**Problem:**
In the entries below, filter for the word "slice" and copy every matching line.
(Beginning of Data shown)
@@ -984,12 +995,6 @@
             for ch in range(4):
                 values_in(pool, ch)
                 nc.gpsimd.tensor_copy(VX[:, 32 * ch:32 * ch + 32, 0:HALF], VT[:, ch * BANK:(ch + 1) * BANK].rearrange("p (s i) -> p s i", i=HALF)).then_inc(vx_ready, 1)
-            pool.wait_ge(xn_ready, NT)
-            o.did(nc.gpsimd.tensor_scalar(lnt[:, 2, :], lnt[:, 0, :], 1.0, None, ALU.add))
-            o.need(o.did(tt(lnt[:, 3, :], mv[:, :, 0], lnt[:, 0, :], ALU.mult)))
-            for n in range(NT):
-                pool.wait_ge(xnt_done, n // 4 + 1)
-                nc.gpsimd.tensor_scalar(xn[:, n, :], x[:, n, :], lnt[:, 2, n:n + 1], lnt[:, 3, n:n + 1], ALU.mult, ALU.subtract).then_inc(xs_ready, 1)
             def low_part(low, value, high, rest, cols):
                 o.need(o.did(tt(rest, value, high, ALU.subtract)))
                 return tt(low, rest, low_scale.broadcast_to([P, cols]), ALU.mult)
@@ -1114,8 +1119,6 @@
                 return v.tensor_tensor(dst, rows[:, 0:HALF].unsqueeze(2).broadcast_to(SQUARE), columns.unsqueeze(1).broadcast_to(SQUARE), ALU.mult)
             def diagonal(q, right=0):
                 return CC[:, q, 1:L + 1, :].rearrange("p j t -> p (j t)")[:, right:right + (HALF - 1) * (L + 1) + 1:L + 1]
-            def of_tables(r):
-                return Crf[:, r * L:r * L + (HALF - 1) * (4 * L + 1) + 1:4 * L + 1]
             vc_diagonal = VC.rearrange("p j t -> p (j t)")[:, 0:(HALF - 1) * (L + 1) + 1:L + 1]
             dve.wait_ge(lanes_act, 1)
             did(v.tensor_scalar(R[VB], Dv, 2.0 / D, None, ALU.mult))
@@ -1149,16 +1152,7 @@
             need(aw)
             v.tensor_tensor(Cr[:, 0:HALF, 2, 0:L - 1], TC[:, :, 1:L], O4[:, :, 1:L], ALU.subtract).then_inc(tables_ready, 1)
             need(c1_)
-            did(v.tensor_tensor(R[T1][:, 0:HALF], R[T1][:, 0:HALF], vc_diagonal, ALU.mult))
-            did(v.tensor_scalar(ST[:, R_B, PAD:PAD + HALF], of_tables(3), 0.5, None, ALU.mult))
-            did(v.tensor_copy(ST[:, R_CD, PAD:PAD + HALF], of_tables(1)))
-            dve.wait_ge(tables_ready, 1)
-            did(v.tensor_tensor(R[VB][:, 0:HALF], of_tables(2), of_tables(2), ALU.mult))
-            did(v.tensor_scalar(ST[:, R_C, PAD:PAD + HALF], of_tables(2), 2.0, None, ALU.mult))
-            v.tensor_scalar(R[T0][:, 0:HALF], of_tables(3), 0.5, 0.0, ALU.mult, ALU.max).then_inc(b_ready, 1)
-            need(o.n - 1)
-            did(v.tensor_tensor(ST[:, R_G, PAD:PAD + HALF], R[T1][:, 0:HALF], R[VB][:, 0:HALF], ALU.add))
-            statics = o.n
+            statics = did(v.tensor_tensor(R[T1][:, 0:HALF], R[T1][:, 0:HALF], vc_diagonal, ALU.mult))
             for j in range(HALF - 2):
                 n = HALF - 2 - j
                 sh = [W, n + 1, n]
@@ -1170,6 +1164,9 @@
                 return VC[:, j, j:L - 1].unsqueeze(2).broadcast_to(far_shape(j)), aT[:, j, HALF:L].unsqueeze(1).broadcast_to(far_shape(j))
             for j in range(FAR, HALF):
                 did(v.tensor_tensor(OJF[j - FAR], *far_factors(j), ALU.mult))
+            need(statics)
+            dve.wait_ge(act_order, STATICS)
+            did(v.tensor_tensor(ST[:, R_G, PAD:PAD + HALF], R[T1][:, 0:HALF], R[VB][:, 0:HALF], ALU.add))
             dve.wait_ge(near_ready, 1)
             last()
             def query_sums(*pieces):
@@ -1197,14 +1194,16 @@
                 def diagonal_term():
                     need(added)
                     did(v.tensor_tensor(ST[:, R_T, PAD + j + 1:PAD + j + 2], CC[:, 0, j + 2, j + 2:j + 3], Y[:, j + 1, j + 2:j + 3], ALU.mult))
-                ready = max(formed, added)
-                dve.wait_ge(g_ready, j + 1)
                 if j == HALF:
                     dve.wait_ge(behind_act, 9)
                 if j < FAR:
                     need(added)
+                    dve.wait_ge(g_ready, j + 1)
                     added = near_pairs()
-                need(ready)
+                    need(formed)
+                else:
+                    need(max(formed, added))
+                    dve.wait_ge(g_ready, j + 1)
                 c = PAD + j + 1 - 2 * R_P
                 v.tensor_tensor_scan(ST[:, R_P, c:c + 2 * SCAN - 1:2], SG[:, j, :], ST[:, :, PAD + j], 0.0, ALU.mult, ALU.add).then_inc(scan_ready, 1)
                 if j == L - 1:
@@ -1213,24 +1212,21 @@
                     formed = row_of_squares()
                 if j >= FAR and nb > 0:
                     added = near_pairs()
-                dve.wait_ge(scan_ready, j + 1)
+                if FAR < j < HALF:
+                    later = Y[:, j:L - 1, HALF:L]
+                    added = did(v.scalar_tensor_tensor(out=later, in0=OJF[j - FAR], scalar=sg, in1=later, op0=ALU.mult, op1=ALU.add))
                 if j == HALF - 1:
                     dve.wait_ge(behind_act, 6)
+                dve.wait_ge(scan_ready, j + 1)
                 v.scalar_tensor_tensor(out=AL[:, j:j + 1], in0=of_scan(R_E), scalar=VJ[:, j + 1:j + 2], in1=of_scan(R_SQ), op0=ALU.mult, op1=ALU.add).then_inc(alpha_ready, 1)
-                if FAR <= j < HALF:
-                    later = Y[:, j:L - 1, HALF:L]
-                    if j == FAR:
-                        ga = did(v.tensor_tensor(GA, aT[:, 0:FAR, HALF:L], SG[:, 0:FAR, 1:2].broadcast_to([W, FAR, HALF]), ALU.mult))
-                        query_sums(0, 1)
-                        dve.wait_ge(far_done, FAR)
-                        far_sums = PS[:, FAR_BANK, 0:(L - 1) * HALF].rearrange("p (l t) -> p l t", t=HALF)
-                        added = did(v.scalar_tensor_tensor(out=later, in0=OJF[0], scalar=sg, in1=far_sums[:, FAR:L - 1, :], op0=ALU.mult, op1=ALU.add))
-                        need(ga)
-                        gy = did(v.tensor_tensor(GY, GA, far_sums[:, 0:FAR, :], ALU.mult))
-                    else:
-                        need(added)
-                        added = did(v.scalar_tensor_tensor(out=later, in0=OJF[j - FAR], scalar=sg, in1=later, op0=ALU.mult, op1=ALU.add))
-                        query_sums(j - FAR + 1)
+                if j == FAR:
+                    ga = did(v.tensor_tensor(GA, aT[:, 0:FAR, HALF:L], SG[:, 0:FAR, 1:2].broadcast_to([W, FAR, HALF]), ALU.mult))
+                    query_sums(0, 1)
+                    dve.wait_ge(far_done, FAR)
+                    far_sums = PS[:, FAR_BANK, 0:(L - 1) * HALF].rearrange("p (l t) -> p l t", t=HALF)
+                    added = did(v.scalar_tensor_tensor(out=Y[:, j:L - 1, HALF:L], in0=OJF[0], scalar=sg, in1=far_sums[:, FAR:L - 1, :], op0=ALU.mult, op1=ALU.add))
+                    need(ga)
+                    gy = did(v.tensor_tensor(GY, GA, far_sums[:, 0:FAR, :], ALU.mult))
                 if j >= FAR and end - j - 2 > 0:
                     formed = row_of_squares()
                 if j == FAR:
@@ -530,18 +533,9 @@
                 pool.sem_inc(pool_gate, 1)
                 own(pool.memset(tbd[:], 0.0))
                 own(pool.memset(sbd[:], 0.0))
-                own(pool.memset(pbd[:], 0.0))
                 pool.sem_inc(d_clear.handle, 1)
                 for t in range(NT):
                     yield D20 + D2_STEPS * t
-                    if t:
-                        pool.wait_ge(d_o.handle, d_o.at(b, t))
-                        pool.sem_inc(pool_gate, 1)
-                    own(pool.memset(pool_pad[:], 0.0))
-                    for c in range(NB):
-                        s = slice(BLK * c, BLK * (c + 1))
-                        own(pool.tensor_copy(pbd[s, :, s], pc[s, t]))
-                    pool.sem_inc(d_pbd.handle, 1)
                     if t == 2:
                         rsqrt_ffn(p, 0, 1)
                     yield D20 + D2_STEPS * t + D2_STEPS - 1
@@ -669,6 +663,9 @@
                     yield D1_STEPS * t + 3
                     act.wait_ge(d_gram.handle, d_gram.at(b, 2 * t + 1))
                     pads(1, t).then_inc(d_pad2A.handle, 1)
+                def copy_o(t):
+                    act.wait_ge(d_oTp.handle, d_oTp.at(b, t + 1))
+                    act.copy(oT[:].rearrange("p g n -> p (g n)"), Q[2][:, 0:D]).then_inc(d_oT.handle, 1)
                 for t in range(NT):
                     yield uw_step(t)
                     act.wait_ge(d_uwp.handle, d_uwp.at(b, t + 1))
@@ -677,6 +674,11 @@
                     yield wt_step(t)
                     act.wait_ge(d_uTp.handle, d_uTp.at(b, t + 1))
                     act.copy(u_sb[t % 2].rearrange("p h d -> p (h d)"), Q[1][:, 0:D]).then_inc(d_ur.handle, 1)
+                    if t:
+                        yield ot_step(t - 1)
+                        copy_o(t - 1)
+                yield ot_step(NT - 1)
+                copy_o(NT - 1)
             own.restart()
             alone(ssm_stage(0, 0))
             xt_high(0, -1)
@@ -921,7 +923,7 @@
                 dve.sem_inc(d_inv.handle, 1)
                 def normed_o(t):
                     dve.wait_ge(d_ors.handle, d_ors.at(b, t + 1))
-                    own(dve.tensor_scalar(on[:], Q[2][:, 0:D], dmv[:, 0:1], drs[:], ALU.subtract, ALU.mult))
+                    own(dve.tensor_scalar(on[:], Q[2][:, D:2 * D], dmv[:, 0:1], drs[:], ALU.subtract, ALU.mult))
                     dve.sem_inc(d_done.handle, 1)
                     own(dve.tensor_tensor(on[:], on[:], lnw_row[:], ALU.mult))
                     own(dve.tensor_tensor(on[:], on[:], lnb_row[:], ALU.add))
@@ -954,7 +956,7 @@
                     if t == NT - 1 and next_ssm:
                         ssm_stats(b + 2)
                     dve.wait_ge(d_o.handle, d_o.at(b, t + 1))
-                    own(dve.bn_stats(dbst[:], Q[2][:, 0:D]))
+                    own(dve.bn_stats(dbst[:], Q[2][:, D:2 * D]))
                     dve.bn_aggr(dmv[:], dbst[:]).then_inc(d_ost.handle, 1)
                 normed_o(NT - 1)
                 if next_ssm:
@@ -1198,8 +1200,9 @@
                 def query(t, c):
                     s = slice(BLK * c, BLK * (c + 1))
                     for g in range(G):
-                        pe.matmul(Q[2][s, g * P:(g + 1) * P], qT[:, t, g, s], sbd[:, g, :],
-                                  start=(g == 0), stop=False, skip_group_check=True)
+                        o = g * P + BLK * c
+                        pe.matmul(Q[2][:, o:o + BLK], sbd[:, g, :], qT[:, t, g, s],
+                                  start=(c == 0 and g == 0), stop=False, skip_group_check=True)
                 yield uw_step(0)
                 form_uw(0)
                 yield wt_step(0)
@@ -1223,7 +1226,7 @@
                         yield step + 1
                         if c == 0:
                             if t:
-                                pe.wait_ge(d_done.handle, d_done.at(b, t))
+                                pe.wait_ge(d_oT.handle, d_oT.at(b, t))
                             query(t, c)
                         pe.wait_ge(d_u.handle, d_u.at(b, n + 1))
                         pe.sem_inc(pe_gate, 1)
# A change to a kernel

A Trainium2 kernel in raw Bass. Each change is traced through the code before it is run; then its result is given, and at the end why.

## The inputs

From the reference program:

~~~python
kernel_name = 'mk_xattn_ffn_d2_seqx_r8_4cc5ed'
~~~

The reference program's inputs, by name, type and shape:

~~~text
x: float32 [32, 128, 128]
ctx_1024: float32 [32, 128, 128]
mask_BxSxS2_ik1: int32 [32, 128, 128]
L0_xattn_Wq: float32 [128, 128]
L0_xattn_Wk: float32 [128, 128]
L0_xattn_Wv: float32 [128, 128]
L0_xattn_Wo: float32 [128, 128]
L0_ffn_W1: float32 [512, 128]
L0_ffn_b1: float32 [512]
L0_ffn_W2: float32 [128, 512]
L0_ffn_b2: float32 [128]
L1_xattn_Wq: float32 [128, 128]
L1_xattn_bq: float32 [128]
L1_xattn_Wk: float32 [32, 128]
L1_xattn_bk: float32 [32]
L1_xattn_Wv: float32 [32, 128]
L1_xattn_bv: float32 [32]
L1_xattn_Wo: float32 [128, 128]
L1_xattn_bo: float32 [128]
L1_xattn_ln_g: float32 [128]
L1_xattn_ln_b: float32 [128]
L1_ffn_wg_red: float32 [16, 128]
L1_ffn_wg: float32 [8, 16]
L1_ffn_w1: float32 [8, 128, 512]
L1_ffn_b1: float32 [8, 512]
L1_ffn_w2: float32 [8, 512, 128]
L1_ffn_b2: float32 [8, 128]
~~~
(End of Data shown)
**Answer to the problem:**
-                        s = slice(BLK * c, BLK * (c + 1))
                     s = slice(BLK * c, BLK * (c + 1))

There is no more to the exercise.